:: Task prompt ::
In the records below, find the line holding "Slower: a run" and the line holding "The forecast's parts". Set down both, with every line between them, exactly.

Stored items from a collection:
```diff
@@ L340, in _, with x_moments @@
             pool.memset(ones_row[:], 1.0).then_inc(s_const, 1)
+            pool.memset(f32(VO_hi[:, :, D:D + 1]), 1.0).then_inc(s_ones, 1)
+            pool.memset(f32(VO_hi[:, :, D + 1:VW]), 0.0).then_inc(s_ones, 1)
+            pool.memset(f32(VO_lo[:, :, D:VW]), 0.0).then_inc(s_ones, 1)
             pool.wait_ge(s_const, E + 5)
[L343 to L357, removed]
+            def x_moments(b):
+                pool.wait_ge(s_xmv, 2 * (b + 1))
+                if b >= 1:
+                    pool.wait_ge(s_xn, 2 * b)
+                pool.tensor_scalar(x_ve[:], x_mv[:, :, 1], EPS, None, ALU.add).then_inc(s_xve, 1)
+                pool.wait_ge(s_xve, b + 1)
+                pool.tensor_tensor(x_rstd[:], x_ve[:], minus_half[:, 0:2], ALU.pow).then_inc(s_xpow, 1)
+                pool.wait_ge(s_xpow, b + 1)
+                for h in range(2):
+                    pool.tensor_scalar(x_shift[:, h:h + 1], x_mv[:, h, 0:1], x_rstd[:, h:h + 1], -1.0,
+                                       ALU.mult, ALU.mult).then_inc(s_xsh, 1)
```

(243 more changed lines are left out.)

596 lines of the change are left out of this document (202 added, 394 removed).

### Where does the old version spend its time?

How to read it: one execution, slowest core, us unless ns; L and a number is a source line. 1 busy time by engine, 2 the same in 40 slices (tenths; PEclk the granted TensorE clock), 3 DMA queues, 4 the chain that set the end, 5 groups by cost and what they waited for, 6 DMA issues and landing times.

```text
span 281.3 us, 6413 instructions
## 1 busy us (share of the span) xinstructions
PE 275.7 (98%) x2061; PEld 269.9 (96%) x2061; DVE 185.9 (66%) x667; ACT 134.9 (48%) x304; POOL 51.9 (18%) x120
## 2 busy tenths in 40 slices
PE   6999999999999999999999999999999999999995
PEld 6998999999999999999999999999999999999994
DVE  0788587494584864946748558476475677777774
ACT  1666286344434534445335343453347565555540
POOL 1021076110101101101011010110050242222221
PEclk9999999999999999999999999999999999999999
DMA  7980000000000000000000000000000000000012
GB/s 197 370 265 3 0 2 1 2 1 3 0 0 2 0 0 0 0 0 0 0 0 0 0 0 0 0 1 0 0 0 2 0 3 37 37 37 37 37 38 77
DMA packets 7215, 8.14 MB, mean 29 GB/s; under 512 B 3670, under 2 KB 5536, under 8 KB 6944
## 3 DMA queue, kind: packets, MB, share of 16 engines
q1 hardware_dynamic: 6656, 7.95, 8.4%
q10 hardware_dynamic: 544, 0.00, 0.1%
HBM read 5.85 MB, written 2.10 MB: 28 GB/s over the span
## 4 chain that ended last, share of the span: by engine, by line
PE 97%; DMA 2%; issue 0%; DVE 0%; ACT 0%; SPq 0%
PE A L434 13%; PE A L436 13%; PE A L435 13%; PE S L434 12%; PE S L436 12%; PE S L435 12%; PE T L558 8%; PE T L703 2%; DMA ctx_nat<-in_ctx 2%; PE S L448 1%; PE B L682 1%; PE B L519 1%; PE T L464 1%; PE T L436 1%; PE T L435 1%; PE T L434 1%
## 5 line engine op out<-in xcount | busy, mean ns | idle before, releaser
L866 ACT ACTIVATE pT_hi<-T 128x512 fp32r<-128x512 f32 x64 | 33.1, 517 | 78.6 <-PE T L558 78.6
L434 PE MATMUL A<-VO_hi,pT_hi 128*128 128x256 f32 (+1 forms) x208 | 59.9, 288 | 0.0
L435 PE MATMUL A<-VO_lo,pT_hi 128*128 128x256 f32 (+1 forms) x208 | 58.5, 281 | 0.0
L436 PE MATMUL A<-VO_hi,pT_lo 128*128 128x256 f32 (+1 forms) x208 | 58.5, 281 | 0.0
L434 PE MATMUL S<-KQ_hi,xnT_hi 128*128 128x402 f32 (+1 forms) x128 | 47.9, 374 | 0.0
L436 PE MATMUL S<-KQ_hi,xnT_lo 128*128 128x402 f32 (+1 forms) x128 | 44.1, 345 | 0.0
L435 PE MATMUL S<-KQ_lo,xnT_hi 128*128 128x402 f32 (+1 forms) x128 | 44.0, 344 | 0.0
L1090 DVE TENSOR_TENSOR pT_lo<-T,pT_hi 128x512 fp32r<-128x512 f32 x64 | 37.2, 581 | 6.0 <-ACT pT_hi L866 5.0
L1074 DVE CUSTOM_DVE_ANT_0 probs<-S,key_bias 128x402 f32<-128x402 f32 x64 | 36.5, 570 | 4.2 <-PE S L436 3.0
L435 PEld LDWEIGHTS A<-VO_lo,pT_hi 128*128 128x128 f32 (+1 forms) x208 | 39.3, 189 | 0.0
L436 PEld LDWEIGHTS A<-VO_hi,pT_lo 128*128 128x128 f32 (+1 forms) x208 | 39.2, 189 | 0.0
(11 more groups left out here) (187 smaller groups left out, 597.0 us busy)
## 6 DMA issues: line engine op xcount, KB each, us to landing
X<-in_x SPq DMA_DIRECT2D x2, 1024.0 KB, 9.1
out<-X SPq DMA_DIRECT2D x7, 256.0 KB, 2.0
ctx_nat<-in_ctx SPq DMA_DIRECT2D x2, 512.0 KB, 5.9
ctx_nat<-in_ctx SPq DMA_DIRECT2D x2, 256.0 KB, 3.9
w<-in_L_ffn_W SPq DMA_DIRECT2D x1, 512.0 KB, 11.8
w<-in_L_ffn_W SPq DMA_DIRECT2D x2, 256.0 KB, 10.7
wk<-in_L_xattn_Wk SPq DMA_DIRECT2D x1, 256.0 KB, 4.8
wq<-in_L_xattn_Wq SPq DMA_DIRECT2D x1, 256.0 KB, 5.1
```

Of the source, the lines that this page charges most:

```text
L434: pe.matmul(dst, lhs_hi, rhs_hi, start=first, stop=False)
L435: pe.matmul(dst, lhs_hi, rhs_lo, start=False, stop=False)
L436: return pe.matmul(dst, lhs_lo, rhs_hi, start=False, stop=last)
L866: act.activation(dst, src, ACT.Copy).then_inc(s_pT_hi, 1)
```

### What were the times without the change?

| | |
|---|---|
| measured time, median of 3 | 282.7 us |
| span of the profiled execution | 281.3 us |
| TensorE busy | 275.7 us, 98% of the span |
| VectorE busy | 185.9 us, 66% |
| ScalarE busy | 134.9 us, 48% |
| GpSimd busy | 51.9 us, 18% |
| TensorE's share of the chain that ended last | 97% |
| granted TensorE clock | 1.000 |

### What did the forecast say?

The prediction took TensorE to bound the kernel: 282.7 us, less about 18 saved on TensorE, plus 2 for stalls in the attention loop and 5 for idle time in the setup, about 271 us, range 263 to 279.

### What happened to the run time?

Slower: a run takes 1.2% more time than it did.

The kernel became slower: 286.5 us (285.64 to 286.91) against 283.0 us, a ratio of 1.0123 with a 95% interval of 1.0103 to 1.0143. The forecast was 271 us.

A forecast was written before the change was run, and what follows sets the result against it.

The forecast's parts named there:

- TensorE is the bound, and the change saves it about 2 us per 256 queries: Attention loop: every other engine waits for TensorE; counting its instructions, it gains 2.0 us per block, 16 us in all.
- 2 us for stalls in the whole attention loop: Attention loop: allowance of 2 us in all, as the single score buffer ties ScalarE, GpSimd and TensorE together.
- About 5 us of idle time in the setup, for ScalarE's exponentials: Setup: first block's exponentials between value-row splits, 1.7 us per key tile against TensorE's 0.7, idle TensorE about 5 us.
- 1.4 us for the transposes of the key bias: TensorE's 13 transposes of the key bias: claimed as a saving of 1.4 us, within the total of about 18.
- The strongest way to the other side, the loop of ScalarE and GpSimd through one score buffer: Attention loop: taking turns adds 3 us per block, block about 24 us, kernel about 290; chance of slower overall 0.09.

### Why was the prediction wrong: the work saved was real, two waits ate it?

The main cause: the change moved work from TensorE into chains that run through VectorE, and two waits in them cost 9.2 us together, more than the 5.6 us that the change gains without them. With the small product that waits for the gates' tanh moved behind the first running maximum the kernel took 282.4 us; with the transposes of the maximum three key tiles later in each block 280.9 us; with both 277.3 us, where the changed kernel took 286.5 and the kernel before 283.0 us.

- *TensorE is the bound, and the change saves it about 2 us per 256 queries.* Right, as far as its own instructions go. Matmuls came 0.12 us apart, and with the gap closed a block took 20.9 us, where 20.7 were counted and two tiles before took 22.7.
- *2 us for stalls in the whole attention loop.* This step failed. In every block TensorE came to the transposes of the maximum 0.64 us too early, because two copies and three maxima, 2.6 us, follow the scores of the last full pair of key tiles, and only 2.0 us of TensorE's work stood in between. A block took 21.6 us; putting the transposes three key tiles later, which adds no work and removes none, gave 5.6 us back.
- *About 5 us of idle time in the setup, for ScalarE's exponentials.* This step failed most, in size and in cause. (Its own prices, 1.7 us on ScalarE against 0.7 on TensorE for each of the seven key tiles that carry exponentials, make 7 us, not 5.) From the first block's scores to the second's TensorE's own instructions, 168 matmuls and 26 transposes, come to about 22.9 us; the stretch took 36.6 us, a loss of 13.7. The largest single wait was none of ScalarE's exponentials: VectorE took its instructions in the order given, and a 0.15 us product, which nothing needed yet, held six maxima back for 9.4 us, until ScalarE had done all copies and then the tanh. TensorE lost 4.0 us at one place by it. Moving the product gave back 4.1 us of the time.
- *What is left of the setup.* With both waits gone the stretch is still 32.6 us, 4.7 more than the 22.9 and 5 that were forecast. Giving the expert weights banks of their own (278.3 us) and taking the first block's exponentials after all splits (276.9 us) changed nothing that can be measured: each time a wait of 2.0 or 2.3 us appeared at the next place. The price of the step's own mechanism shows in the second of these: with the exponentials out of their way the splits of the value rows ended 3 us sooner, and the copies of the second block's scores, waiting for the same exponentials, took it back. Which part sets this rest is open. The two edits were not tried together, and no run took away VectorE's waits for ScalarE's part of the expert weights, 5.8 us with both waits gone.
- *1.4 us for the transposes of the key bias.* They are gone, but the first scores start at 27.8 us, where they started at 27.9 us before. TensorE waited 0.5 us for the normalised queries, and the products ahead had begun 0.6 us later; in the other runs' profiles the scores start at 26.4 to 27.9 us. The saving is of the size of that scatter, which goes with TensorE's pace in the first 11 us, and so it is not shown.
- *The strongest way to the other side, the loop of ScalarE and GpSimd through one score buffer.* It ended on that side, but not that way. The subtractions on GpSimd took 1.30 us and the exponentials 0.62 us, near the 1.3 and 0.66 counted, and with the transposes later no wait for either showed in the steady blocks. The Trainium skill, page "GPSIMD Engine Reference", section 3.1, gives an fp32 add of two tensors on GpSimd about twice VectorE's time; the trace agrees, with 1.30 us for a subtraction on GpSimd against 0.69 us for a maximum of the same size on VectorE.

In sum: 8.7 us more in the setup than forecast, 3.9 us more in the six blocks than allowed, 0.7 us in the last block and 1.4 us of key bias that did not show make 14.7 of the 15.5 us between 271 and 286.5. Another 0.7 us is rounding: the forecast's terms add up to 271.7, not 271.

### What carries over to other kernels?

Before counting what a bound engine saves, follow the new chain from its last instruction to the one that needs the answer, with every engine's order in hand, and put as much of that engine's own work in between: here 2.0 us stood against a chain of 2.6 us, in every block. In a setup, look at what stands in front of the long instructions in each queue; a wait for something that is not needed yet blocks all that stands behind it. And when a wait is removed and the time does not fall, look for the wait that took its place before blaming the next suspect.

:: Result of the exercise ::
Slower: a run takes 1.2% more time than it did.

The kernel became slower: 286.5 us (285.64 to 286.91) against 283.0 us, a ratio of 1.0123 with a 95% interval of 1.0103 to 1.0143. The forecast was 271 us.

A forecast was written before the change was run, and what follows sets the result against it.

The forecast's parts named there:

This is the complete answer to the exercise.